Experience v. Memory: How to Effectively Manage Your Team

August 28, 2011

2:00 pm

As an entrepreneur, it is inevitable that you will have to manage people as your startup grows.  For some people, management comes easy.  For others, not so much.  But when your startup is growing – especially if it’s growing quickly – finding and retaining really good people is absolutely critical to your company’s success.  You’re not going to retain them for long if you can’t manage them effectively.

Mary Kay, founder of the eponymous cosmetics company and a tenacious entrepreneur, wrote several innovative books on management (yes, really!).  In Mary Kay on People Management she describes the “sandwich technique,” in which you sandwich criticism between positive comments.

While this approach may seem like common sense to experienced entrepreneurs who have managed teams, there are scientific studies that show why it works. In Daniel Kahnemann’s Ted presentation on the riddle of experience versus memory, he explains how to effectively manage by using several examples.  (If you’re not familiar with him, he’s the founder of behavioral economics.)
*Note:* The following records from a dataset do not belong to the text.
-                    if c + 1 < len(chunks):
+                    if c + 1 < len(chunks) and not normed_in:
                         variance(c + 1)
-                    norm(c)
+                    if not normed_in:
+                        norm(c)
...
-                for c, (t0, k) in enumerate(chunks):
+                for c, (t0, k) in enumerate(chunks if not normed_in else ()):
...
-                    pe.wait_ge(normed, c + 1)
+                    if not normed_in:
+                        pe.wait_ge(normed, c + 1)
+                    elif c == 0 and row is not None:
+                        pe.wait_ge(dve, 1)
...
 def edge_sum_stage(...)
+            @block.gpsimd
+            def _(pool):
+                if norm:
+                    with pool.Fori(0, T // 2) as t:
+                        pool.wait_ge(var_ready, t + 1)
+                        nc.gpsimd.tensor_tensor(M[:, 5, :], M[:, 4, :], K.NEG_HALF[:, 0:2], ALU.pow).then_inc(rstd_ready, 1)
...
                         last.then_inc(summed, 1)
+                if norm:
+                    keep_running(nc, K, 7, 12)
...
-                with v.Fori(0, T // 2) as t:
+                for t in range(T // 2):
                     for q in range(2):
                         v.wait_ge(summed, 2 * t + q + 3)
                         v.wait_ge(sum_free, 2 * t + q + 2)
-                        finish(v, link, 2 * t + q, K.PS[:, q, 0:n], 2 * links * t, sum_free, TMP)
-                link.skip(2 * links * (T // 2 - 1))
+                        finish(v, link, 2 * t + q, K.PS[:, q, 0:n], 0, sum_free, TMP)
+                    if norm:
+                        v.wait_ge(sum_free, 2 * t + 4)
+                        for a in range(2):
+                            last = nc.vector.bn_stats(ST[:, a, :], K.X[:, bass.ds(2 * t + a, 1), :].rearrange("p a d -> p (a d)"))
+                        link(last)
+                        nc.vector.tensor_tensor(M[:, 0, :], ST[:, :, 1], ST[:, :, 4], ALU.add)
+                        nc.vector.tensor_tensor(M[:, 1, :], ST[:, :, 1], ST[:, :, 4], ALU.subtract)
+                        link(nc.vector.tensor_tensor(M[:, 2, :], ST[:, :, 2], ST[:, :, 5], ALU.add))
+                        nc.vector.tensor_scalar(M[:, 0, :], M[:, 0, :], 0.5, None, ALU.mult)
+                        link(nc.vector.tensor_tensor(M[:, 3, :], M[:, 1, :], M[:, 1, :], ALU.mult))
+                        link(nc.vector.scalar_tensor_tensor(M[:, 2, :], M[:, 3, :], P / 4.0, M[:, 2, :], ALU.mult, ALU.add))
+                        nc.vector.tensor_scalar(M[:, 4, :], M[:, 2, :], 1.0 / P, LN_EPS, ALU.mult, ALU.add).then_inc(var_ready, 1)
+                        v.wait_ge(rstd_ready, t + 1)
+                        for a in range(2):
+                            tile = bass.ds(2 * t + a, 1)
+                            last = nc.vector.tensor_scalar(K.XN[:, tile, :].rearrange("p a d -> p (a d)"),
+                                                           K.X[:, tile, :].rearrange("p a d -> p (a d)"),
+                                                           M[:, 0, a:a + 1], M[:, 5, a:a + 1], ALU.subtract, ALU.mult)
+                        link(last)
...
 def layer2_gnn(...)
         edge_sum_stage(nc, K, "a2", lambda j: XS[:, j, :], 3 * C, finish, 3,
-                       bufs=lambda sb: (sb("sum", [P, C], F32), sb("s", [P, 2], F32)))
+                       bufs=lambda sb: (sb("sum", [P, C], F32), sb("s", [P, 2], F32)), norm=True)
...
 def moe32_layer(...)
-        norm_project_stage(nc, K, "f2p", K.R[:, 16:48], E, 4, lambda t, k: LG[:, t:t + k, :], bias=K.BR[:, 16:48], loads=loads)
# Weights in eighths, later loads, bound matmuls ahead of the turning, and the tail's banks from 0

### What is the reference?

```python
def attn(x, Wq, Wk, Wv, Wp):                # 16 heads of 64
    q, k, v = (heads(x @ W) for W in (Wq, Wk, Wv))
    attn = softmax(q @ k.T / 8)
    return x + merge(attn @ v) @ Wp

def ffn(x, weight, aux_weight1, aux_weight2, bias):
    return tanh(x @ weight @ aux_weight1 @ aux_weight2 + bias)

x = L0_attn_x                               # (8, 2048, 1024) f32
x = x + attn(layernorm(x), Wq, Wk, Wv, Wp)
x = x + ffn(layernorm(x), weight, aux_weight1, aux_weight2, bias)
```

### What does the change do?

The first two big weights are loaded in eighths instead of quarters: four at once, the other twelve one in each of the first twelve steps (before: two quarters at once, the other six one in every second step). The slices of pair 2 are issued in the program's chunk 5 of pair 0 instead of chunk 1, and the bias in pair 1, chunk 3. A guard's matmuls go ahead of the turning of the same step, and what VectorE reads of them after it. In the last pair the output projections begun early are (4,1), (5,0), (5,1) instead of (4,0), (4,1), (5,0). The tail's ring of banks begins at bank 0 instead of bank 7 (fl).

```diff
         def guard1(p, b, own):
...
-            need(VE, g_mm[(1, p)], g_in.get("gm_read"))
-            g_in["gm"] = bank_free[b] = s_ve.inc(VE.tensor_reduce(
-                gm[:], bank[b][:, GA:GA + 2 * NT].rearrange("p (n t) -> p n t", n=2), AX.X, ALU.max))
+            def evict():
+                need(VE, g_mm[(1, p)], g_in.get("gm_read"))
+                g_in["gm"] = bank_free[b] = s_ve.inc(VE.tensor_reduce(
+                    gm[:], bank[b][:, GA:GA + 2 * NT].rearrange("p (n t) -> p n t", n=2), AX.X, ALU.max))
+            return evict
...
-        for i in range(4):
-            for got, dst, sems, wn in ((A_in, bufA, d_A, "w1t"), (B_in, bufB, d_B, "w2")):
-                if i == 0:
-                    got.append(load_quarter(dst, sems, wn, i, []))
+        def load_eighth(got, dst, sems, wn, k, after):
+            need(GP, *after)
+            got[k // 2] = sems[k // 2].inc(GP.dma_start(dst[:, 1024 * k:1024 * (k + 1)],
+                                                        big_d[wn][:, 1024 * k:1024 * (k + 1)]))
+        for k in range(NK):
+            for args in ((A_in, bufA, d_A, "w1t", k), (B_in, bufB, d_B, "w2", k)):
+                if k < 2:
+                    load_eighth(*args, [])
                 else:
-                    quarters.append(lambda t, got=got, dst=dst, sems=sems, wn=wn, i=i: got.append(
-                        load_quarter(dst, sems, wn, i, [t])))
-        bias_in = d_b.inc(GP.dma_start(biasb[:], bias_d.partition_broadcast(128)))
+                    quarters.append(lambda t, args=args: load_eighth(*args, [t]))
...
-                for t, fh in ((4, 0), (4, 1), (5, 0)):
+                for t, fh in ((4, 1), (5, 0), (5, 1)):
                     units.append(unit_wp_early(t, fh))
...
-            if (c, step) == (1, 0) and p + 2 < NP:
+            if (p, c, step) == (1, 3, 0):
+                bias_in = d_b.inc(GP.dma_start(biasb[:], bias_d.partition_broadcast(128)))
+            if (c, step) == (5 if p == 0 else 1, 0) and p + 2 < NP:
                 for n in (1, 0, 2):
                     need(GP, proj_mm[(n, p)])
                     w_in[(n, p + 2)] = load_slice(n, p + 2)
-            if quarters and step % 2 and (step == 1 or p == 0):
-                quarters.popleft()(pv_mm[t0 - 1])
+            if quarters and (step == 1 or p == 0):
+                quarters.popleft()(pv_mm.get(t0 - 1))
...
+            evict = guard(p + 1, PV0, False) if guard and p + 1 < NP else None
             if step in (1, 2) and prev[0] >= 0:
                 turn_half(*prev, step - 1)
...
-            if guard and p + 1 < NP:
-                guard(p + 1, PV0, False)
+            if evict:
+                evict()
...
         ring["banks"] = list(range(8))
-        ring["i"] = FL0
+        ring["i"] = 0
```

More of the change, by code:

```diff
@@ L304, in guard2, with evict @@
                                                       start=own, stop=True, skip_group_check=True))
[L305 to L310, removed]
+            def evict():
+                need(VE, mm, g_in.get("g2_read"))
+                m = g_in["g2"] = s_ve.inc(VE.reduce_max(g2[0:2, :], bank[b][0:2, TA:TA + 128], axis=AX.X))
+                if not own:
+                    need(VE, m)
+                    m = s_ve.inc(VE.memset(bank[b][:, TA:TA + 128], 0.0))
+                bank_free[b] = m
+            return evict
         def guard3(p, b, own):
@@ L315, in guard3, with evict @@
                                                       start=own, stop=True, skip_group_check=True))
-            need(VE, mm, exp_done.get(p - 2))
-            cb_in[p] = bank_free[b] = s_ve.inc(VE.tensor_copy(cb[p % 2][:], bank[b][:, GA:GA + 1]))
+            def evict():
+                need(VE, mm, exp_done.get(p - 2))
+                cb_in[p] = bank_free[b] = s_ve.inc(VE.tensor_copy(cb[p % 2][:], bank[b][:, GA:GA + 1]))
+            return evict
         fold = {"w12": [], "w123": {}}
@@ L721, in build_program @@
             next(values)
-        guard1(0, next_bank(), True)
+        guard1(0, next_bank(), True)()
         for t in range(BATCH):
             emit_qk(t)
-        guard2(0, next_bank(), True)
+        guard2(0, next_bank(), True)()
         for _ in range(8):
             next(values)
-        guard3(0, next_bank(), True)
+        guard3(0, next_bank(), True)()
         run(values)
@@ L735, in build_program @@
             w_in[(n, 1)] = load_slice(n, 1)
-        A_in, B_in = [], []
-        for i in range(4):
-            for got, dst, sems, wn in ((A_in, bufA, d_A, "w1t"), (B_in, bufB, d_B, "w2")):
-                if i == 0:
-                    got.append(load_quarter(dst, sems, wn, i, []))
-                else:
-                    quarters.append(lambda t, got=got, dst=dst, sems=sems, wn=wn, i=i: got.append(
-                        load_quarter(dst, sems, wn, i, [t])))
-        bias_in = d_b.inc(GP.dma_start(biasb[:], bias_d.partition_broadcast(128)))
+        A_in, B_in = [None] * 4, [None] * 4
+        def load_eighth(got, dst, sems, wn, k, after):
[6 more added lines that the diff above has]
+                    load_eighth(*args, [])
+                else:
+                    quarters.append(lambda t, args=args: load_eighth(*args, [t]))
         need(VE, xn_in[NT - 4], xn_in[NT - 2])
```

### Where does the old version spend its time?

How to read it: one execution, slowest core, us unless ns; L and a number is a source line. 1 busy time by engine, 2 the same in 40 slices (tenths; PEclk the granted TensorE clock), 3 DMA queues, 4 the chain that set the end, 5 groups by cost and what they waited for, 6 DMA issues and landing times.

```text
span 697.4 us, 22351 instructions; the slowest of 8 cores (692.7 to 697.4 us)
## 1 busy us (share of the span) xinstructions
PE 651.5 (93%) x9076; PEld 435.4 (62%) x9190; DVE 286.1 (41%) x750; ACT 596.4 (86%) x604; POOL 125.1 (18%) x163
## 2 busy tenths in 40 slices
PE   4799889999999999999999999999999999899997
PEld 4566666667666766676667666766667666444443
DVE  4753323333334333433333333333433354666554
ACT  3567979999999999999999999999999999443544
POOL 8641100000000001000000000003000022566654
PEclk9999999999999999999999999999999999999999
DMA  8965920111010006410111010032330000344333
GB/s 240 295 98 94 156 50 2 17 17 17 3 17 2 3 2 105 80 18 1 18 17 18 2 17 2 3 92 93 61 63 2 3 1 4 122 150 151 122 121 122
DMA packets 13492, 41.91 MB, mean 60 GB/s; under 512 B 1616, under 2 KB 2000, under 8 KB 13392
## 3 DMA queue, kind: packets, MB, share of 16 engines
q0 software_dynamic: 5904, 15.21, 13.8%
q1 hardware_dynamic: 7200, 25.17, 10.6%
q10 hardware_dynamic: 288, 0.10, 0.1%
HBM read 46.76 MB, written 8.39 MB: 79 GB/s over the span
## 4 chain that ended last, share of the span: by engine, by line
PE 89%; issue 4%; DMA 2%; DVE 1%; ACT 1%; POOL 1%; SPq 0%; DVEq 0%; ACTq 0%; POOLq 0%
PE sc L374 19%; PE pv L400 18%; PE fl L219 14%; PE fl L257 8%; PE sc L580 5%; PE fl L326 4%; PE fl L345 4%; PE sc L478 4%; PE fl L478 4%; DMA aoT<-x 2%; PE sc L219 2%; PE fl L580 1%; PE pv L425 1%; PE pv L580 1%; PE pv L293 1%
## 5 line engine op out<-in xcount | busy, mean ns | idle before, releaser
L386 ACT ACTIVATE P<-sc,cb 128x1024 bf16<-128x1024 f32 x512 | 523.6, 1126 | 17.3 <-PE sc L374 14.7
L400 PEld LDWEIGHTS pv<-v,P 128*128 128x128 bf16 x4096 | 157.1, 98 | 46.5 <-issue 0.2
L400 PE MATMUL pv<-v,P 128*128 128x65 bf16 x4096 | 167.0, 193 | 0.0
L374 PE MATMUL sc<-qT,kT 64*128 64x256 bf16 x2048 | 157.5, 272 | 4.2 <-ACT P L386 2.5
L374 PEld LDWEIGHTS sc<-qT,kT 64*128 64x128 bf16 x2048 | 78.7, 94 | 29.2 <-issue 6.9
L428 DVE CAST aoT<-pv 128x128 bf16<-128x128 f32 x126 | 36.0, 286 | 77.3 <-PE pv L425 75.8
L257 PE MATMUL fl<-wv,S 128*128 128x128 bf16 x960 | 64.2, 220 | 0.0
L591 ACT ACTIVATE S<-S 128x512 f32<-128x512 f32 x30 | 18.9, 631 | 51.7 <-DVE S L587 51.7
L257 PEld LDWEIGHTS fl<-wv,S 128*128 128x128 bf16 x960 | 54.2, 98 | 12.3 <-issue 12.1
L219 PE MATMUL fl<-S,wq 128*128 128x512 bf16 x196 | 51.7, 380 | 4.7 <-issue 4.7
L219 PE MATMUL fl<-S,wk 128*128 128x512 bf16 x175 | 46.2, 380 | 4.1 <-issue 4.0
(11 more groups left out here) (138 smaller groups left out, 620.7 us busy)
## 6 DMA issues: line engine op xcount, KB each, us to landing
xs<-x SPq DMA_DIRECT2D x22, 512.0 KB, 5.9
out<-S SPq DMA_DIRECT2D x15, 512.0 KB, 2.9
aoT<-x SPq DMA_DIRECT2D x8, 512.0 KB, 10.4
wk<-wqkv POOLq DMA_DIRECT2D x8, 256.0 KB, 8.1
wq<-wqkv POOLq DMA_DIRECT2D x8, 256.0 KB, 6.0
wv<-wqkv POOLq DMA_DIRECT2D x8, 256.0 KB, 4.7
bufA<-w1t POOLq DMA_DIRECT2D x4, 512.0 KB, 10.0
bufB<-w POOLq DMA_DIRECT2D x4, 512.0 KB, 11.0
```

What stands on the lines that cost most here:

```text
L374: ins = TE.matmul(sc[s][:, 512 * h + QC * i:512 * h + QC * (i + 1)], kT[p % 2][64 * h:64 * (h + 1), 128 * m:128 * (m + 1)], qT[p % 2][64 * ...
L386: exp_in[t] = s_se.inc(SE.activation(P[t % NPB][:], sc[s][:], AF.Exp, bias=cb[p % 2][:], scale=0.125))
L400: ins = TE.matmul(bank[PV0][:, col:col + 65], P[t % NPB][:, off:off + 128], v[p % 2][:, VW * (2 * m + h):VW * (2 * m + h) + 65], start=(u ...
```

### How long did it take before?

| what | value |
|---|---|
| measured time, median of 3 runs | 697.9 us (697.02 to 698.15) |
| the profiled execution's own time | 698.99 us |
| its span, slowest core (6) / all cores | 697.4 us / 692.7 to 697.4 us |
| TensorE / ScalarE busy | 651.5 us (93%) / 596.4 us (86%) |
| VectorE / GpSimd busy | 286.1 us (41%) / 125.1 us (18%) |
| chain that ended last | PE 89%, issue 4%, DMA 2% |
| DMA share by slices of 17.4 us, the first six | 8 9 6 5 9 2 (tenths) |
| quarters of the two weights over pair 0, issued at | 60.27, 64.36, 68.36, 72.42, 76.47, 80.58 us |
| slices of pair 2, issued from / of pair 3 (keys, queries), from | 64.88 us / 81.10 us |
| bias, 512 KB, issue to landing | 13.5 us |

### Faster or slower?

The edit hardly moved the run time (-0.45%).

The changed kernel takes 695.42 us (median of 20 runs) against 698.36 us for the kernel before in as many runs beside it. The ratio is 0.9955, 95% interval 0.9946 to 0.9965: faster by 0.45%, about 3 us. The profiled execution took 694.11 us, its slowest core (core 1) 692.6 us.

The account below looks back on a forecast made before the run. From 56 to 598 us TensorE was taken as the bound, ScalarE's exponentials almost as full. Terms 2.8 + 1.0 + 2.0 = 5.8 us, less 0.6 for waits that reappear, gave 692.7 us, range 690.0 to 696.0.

According to Kahnemann, we have two selves: one that is experiencing the present and one that recalls our past experiences. After an event has passed, the present self has no recollection of what occurred, just our memory self, and our memory self is fairly bad at recalling the experience.

In fact, the last part of the experience counts the most – it’s what our memory will use to rate the experience as positive or negative.  Kahnemann cites a study where medical patients underwent two similar procedures.  One group of patients endured 10 minutes of discomfort that ended with a rather high level of pain.   The other group endured 20 minutes of discomfort with the same high level of pain occurring midway through the treatment; however, it ended with very mild pain.

Each group of patients was polled to rate the experience.  Even though the second group endured 20 minutes of discomfort instead of 10 and both experienced the same high level of pain, they consistently rated the experience as less painful.  Their last memory of the procedure was more positive, and that is what they remembered.

Back to managing people: Simply by giving positive reinforcement at the end of your criticism, your employee leaves with the knowledge you wanted to impart, rather than with resentment, or worse – plans to tender their resignation.